Qualitative variables simply encode types or names, and thus few mathematical operations make sense, even if numbers are used for the encoding. Such variables have the nominal level of measurement. For example, the type variable in Fisher's iris data is qualitative. Gender, a common variable in many studies of persons and animals, is also qualitative. Qualitative variables are almost always discrete; it's hard to imagine a continuous infinity of names.
A variable for which only order is meaningful is said to have the ordinal level of measurement; differences are not meaningful even if numbers are used for the encoding. For example, in many card games, the suits are ranked, so the suit variable has the ordinal level of measurement. For another example, consider the standard 5-point scale (terrible, bad, average, good, excellent) used to rank teachers, movies, restaurants etc.
A quantitative variable for which difference, but not ratios are meaningful is said to have the interval level of measurement. Equivalently, a variable at this level has a relative, rather than absolute, zero value. Typical examples are temperature (in Fahrenheit or Celsius) or time (clock or calendar).
Finally, a quantitative variable for which ratios are meaningful is said to have the ratio level of measurement. A variable at this level has an absolute zero value. The count and weight variables in the M&M data set, and the length and width variables in Fisher's iris data are examples.
In the basic statistical model, subsamples corresponding to some of the variables can be constructed by filtering with respect to other variables. This is particularly common when the filtering variables are qualitative. Consider the cicada data for example. We might be interested in the quantitative variables body weight, body length, wing width, and wing length by species, that is, separately for species 0, 1, and 2. Or, we might be interested in these quantitative variables by gender, that is separately for males and females.
Study Michelson's experiment to measure the velocity of light.
Study Cavendish's experiment to measure the density of the earth.
Study Short's experiment to measure the parallax of the sun.
In the M&M data, classify each variable in terms of type and level of measurement.
Each color count variable: discrete, ratio; Net weight: continuous, ratio
In the Cicada data, classify each variable in terms of type and level of measurement.
Body weight, wing length, wing width, body length: continuous, ratio. Gender, type: discrete, nominal
In Fisher's iris data, classify each variable in terms of type and level of measurement.
Petal width, petal length, sepal width, sepal length: continuous, ratio. Type: discrete, nominal
Study the Challenger experiment to explore the relationship between temperature and O-ring erosion.
In the Vietnam draft data, classify each variable in terms of type and level of measurement.
Birth month: discrete, interval; Birth day: discrete, interval
In the two SAT data sets, classify each variable in terms of type and level of measurement.
SAT math and verbal scores: probably continuous, ratio; State: discrete, nominal; Year: discrete, interval
Study the Literary Digest experiment to to predict the outcome of the 1936 presidential election.

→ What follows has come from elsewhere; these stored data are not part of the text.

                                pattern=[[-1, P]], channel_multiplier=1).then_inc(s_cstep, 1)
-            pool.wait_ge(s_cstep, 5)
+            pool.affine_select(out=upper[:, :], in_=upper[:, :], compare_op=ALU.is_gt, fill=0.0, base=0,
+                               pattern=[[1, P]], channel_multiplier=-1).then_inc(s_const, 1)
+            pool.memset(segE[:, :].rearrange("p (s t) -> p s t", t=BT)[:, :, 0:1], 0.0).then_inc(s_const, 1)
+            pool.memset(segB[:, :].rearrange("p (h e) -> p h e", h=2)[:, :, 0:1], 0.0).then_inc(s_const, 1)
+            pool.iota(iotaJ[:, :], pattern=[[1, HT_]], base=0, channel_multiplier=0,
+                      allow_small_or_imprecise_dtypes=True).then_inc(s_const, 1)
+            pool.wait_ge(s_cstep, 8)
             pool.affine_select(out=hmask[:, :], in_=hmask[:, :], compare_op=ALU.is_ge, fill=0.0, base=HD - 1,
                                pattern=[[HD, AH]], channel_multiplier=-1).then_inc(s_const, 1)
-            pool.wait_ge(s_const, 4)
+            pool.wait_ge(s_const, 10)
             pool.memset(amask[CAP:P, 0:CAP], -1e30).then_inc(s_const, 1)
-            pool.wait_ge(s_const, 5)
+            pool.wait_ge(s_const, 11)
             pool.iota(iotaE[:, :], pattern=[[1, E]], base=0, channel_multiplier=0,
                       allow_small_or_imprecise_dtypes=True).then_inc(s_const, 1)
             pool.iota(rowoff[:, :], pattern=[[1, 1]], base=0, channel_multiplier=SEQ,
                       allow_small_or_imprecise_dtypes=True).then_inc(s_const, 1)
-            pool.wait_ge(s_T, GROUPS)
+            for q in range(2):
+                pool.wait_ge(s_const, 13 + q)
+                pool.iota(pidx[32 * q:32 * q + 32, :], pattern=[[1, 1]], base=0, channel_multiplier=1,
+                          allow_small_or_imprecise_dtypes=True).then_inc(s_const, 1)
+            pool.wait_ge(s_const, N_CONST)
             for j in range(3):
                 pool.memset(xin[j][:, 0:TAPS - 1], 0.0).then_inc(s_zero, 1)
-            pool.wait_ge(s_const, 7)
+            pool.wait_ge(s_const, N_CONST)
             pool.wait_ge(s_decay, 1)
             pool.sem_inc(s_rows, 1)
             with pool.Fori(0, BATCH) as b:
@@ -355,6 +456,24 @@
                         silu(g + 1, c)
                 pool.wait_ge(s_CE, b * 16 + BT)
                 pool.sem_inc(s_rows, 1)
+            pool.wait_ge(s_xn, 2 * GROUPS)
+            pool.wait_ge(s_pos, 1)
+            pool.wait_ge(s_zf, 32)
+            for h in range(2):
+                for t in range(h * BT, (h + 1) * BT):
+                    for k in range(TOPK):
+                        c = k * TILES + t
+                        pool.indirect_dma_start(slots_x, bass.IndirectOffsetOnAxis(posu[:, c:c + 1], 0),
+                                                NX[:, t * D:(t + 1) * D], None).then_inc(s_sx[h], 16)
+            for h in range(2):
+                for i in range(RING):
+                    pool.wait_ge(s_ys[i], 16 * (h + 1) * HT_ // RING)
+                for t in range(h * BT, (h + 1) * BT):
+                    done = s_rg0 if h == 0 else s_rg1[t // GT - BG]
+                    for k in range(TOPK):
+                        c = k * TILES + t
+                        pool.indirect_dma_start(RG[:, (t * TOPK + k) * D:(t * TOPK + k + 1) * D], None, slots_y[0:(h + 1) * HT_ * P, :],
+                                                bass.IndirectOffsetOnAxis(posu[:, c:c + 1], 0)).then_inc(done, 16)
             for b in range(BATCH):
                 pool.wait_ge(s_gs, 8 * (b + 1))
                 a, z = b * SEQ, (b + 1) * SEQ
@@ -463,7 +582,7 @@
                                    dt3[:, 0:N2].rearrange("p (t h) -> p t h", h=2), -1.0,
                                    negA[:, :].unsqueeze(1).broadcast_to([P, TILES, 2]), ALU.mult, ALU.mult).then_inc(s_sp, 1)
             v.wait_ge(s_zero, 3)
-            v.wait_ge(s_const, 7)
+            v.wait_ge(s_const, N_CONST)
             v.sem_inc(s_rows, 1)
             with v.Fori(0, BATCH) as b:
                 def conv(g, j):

Study the 1948 polls to predict the outcome of the presidential election between Truman and Dewey. Are these designed experiments or an observational studies?

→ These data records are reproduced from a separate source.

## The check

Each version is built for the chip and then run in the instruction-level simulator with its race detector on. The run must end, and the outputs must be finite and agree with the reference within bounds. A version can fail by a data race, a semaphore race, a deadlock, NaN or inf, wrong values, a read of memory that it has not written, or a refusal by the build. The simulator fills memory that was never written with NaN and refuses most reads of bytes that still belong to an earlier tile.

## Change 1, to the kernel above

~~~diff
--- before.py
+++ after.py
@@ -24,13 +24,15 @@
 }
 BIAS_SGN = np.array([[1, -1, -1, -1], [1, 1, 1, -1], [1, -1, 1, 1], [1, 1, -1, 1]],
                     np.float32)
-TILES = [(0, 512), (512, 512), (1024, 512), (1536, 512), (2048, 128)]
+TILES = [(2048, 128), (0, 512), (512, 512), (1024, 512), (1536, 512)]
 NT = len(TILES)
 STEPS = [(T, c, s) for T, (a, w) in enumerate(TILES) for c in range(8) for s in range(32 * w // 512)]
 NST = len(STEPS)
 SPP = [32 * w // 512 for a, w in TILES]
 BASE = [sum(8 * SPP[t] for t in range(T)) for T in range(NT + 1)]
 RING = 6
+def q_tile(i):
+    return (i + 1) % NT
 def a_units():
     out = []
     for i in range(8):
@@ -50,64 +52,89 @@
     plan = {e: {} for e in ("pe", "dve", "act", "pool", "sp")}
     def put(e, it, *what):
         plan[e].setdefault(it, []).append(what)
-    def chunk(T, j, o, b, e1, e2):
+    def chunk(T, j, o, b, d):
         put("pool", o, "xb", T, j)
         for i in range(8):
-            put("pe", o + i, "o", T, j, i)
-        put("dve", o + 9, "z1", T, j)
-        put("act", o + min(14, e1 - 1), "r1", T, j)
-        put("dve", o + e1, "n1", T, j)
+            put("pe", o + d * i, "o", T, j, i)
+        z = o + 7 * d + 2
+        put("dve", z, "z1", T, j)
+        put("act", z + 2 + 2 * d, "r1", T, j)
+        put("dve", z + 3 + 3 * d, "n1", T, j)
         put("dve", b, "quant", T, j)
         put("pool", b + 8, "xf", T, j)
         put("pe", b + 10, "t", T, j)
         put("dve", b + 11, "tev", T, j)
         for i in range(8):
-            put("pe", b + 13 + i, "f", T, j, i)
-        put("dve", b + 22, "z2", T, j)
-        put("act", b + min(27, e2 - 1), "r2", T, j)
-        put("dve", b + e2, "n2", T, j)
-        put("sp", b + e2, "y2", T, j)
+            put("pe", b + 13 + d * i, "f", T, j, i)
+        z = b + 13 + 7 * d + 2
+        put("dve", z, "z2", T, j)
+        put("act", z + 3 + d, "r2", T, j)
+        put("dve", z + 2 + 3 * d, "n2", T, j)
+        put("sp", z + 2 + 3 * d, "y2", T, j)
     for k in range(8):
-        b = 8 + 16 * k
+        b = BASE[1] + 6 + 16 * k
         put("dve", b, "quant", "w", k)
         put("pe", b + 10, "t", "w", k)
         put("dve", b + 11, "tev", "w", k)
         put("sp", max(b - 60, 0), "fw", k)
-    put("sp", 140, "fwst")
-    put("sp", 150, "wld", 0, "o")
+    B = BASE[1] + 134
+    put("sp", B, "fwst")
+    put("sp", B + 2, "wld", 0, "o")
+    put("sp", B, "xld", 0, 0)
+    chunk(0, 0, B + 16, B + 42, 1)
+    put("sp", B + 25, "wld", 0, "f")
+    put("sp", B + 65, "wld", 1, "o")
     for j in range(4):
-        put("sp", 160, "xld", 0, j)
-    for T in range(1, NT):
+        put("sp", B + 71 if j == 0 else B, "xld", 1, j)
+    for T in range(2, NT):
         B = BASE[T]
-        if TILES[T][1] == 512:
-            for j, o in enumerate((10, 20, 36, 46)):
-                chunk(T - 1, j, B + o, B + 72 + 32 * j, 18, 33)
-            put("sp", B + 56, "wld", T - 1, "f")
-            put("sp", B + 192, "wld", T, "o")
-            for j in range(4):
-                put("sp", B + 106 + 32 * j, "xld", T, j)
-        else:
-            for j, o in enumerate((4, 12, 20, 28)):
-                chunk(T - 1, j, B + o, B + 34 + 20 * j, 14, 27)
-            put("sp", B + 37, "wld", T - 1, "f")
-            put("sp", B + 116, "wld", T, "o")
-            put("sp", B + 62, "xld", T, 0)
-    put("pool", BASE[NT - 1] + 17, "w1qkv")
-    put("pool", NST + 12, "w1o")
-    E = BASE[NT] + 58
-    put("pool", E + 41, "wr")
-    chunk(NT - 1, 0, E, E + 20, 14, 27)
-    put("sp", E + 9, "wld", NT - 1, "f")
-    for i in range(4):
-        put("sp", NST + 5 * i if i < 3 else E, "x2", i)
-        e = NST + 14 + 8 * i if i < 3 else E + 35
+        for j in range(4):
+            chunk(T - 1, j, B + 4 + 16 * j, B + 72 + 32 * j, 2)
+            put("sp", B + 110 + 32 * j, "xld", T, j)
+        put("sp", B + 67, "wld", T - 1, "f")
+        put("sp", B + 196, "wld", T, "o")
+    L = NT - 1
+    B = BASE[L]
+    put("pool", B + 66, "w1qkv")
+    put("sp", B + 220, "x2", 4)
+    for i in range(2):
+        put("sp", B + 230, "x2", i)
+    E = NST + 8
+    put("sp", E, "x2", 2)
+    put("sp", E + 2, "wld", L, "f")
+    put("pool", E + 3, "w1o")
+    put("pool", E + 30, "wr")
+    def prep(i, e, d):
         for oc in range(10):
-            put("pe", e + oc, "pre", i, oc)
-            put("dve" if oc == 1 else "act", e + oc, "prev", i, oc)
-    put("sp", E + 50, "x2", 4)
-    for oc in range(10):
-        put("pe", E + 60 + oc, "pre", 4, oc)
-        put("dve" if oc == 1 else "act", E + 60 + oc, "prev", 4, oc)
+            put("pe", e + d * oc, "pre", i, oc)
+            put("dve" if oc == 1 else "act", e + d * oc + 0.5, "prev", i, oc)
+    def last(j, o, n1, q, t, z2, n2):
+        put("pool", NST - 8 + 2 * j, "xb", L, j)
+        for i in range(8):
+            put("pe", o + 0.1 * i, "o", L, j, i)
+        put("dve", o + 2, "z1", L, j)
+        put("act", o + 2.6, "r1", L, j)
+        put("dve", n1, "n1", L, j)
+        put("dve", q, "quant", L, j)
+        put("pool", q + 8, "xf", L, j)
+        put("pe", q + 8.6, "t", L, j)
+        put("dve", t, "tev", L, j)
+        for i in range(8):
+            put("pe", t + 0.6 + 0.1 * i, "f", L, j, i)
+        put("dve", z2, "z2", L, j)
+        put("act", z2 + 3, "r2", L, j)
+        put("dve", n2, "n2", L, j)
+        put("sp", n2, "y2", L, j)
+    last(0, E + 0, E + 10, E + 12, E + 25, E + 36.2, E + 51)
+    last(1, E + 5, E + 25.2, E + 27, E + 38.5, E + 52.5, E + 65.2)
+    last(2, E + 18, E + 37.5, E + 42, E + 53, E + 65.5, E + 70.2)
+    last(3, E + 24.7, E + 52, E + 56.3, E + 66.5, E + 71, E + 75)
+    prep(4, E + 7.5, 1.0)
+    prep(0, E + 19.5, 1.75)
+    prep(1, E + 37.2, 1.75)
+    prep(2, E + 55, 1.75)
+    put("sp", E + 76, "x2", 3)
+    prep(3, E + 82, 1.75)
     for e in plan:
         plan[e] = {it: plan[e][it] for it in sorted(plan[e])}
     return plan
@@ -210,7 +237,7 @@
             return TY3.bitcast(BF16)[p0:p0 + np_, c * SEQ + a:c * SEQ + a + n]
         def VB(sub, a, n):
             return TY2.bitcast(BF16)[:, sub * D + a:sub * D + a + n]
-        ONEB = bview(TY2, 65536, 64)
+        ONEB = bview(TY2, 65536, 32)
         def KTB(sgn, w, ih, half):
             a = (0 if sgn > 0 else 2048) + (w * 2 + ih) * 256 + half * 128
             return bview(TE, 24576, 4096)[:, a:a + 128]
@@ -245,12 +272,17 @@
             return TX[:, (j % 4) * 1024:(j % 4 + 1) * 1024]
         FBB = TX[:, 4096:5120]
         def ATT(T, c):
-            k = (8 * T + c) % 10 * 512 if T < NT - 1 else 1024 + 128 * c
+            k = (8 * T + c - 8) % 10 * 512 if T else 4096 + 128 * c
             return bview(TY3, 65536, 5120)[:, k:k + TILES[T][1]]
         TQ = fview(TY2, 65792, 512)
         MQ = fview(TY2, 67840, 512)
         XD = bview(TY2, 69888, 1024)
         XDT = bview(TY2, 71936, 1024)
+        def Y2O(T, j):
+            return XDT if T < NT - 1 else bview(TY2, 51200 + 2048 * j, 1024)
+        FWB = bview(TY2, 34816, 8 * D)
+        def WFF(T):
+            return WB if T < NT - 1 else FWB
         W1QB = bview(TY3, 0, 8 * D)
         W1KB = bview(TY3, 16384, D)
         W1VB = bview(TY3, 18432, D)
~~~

Designed experiments, but poorly designed
Study Pearson's experiment to explore the relationship between heights of fathers and heights of sons.

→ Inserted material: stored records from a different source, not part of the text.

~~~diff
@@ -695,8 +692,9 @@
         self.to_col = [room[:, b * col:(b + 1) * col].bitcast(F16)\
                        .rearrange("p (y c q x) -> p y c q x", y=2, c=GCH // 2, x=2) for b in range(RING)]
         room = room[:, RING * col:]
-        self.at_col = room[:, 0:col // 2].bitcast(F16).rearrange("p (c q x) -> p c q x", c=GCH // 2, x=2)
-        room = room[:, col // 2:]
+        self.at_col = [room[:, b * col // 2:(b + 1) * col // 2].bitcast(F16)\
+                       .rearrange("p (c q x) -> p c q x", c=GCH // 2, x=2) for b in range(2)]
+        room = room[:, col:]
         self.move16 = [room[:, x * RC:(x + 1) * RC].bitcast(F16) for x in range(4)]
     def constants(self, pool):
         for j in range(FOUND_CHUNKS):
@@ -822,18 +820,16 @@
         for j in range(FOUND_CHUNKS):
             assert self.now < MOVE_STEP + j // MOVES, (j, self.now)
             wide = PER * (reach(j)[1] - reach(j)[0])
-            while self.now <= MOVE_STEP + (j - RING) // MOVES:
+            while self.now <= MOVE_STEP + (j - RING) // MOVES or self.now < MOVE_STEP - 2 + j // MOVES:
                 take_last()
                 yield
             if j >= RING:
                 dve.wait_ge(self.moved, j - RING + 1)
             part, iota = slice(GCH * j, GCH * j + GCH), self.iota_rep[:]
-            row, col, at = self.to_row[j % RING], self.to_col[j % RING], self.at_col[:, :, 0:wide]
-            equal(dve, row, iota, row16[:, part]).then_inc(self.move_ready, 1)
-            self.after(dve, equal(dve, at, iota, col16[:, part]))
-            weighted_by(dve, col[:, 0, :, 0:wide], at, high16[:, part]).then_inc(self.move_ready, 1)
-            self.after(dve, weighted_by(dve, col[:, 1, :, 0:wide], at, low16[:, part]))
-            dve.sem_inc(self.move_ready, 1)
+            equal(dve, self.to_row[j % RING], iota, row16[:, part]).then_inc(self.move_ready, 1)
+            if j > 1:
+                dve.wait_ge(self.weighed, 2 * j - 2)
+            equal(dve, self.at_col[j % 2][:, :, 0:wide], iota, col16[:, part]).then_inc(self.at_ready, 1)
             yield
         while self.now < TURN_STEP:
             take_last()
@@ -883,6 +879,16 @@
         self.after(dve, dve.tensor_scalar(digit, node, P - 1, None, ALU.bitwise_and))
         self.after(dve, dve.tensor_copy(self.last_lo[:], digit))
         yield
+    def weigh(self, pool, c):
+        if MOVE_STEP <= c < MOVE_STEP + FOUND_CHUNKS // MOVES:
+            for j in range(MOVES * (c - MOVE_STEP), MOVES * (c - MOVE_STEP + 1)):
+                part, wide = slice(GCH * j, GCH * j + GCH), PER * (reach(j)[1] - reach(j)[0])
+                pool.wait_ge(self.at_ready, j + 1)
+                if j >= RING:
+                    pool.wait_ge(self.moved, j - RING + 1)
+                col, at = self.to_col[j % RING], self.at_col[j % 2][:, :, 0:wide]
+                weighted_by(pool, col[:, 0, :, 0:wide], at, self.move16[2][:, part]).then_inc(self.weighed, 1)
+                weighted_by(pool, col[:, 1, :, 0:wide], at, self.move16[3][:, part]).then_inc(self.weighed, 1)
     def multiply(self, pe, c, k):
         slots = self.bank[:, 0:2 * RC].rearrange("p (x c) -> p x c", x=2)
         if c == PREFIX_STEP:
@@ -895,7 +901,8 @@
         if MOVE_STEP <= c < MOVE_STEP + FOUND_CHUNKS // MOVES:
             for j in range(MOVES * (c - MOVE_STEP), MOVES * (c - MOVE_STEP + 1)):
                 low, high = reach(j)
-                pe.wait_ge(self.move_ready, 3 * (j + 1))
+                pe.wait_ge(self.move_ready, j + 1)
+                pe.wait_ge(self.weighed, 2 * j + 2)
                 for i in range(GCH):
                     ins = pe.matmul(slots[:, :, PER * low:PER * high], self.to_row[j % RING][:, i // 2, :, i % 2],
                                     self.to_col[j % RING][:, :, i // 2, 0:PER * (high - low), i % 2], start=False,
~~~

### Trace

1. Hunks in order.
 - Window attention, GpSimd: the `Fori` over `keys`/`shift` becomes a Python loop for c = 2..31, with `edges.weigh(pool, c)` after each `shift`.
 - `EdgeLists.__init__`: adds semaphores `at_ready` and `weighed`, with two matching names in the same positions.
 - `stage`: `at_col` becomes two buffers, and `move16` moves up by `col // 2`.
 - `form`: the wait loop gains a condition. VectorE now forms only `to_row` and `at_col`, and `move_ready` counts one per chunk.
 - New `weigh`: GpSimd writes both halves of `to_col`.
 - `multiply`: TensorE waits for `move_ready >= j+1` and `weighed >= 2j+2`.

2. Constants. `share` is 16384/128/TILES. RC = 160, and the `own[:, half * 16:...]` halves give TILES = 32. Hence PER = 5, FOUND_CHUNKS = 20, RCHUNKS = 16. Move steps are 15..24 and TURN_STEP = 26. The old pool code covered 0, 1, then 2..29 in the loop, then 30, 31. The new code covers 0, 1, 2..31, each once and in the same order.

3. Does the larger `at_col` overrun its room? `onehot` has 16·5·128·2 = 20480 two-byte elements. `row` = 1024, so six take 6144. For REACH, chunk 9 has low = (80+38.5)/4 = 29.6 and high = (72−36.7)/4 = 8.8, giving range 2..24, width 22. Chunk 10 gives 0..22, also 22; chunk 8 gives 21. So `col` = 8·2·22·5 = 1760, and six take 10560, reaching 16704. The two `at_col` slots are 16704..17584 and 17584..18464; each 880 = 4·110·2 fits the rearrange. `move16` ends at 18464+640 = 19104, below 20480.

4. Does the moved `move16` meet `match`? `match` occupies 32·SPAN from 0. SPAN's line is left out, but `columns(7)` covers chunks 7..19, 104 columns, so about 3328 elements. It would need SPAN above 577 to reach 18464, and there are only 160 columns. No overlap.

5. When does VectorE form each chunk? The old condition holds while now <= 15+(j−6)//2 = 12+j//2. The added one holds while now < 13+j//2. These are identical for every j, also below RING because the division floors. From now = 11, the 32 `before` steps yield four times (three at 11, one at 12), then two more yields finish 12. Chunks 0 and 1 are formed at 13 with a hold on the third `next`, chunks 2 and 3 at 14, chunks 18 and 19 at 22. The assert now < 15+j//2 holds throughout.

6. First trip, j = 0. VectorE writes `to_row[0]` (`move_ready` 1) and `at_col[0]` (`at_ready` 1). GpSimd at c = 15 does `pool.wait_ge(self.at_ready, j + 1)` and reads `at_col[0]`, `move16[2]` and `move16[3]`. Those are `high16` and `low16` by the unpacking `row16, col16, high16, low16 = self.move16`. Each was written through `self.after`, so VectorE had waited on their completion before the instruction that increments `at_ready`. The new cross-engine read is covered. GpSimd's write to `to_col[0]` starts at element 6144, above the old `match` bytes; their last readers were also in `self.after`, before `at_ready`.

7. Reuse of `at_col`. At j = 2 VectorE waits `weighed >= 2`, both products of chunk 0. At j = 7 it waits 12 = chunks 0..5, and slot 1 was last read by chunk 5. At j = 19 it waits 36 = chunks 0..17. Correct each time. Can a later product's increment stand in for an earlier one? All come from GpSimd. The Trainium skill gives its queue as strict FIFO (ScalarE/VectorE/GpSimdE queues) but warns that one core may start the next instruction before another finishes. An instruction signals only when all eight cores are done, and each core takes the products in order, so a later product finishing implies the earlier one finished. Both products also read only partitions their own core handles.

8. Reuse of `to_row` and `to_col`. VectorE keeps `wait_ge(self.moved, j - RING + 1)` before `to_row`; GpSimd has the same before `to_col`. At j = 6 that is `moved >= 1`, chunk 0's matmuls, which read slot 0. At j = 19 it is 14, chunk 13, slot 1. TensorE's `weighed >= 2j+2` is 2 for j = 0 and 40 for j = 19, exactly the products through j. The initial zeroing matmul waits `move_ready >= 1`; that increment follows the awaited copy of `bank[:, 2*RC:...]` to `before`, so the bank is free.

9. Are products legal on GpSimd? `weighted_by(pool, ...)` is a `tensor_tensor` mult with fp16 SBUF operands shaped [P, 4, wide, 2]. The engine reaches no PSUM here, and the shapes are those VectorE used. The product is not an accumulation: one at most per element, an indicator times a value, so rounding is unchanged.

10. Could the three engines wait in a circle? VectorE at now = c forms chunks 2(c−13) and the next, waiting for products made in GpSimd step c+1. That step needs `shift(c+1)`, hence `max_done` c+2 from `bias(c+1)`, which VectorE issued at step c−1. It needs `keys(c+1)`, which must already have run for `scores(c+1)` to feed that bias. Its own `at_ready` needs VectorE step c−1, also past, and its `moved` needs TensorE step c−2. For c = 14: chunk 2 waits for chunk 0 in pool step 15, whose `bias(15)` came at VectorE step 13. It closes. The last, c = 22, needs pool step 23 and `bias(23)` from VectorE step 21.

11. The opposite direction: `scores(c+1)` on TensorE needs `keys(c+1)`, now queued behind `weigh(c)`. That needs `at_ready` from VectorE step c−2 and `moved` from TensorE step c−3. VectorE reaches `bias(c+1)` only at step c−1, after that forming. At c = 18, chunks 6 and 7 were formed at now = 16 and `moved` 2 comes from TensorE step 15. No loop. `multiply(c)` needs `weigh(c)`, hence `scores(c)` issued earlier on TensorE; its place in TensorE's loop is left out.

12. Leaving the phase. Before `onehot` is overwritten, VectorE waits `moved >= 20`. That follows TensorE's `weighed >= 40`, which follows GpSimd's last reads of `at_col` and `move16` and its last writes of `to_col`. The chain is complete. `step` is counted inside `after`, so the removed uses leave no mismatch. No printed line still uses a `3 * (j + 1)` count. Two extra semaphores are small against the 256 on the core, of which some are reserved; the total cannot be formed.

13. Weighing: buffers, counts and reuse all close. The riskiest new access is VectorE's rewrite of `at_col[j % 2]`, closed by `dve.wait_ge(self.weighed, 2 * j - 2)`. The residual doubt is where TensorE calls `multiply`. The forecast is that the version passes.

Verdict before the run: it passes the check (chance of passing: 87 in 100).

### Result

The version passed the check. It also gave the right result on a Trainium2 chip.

Study the Polio field trials.
Identify the parameters in each of the following:
Note the parameters for each of the following families of special distributions:
During World War II, the Allies recorded the serial numbers of captured German tanks. Classify the underlying serial number variable by type and level of measurement.
discrete, ordinal.
For a discussion of how the serial numbers were used to estimate the total number of tanks, see the section on Order Statistics in Chapter 11 on finite sampling models.